Generative AI Research Scientist We are seeking a talented Generative AI Research Scientist to join our team in Portugal.
About the Role The successful candidate will play a crucial role in evaluating, measuring, and assessing Agentic systems that have as main goal improving the wellbeing of all users.
They will collaborate with a multidisciplinary team of product managers, engineers, and domain experts to create innovative AI applications that solve real-world problems.

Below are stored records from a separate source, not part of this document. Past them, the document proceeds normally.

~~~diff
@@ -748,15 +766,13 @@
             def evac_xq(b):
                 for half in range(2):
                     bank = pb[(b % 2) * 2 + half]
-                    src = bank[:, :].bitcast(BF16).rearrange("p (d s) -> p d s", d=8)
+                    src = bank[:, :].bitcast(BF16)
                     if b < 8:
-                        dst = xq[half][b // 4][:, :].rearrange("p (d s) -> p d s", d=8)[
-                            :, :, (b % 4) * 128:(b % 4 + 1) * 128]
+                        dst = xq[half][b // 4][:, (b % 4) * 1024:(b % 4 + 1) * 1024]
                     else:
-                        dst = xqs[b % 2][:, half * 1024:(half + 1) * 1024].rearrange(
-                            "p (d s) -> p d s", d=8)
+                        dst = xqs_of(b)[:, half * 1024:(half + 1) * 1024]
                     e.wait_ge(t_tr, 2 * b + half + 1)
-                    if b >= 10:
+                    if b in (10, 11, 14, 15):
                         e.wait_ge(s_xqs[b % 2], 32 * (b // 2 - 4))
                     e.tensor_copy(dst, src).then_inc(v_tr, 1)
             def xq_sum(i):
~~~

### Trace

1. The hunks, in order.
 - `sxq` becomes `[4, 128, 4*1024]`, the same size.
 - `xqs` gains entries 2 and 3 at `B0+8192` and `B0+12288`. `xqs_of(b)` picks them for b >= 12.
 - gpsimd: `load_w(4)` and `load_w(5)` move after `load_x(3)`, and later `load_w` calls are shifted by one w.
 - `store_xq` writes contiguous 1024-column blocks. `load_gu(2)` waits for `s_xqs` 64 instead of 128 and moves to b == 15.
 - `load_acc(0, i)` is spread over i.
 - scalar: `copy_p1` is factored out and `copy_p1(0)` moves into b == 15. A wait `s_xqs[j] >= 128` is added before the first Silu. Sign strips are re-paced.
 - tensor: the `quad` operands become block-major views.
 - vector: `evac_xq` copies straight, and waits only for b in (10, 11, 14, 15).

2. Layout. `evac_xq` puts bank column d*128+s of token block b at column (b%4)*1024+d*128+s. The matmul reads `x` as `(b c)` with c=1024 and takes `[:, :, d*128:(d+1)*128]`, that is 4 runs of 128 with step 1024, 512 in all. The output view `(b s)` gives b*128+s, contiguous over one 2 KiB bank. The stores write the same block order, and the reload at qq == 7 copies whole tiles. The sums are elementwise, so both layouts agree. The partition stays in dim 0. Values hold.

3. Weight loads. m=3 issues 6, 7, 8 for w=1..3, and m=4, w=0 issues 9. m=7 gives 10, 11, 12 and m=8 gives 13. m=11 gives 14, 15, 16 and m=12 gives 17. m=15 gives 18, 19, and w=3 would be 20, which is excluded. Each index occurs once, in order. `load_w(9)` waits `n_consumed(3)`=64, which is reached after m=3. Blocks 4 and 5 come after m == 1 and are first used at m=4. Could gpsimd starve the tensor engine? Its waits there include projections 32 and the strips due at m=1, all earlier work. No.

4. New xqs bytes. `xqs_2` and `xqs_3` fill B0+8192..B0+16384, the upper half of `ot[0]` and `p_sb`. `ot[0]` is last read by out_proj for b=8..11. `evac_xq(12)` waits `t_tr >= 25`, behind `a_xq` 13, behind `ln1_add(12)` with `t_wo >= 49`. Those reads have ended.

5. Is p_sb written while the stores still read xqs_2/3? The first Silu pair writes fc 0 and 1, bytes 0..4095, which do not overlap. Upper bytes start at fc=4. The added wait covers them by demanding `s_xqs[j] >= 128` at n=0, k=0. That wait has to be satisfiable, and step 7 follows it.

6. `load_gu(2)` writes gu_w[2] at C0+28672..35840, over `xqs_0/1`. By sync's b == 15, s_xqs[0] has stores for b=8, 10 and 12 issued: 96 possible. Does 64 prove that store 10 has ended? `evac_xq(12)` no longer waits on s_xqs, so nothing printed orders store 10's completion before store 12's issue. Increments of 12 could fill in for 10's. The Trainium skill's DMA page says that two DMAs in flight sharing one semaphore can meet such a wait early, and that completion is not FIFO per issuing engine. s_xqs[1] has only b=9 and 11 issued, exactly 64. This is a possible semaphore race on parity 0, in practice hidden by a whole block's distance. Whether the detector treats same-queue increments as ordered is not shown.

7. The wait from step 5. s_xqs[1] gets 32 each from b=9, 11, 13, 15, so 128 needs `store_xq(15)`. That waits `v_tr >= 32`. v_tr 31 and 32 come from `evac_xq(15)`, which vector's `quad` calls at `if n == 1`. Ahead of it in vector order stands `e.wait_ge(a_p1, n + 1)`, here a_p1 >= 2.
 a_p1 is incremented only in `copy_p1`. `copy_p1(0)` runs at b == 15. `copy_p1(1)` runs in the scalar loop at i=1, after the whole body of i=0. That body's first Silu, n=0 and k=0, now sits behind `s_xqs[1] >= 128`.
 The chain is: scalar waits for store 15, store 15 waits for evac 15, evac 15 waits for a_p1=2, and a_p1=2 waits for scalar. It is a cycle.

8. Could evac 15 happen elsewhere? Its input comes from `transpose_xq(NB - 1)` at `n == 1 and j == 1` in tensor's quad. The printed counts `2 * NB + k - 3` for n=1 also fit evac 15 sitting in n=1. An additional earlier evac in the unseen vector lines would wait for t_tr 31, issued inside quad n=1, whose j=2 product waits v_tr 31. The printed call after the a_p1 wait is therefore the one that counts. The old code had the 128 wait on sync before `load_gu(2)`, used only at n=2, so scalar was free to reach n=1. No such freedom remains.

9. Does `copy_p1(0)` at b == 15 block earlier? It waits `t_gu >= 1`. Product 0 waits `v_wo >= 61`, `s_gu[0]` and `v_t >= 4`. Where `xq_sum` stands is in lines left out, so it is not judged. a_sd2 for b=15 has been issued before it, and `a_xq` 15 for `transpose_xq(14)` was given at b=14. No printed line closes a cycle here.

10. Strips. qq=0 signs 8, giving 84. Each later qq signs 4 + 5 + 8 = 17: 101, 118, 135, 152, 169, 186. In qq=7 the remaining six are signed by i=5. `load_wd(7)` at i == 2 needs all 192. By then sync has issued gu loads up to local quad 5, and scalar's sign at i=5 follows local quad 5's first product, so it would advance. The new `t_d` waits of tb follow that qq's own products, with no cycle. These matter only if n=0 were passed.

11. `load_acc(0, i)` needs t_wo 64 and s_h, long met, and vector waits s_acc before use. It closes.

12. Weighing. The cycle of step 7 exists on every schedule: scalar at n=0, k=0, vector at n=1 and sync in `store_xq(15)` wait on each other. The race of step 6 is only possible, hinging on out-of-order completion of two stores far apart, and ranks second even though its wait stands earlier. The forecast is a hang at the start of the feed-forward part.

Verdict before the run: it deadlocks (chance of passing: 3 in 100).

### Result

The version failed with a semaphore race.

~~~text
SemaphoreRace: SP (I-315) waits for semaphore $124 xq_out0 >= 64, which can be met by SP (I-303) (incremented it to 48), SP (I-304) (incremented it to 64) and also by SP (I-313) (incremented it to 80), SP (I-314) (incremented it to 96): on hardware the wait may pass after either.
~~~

Main Responsibilities Metric Design & Analysis: Collaborate with product managers and engineering teams to define and measure metrics for user engagement, satisfaction, and chatbot effectiveness; Data Preparation: Perform data cleansing, transformation, and quality analysis on product data; Evaluation and Testing: Assist and design robust evaluation metrics to assess agentic AI performance, combining automated evaluation (LLM-as-judge), adversarial testing, human-in-the-loop evaluations, and custom behavioral metrics; Prompt Engineering: Craft reusable templates and clear instructions to measure system behavior, optimizing for challenging edge cases; LLM Observability: Design monitoring systems that track LLM behavior in production, capturing key metrics around information retrieval, hallucinations, and latency; A/B testing: Design, run, and analyze A/B tests to optimize chatbot interactions and user engagement; Dashboard Development: Create and maintain interactive dashboards using BI tools (e.G., Tableau, Power BI, Looker, Metabase) for real-time visualization of performance metrics and insights.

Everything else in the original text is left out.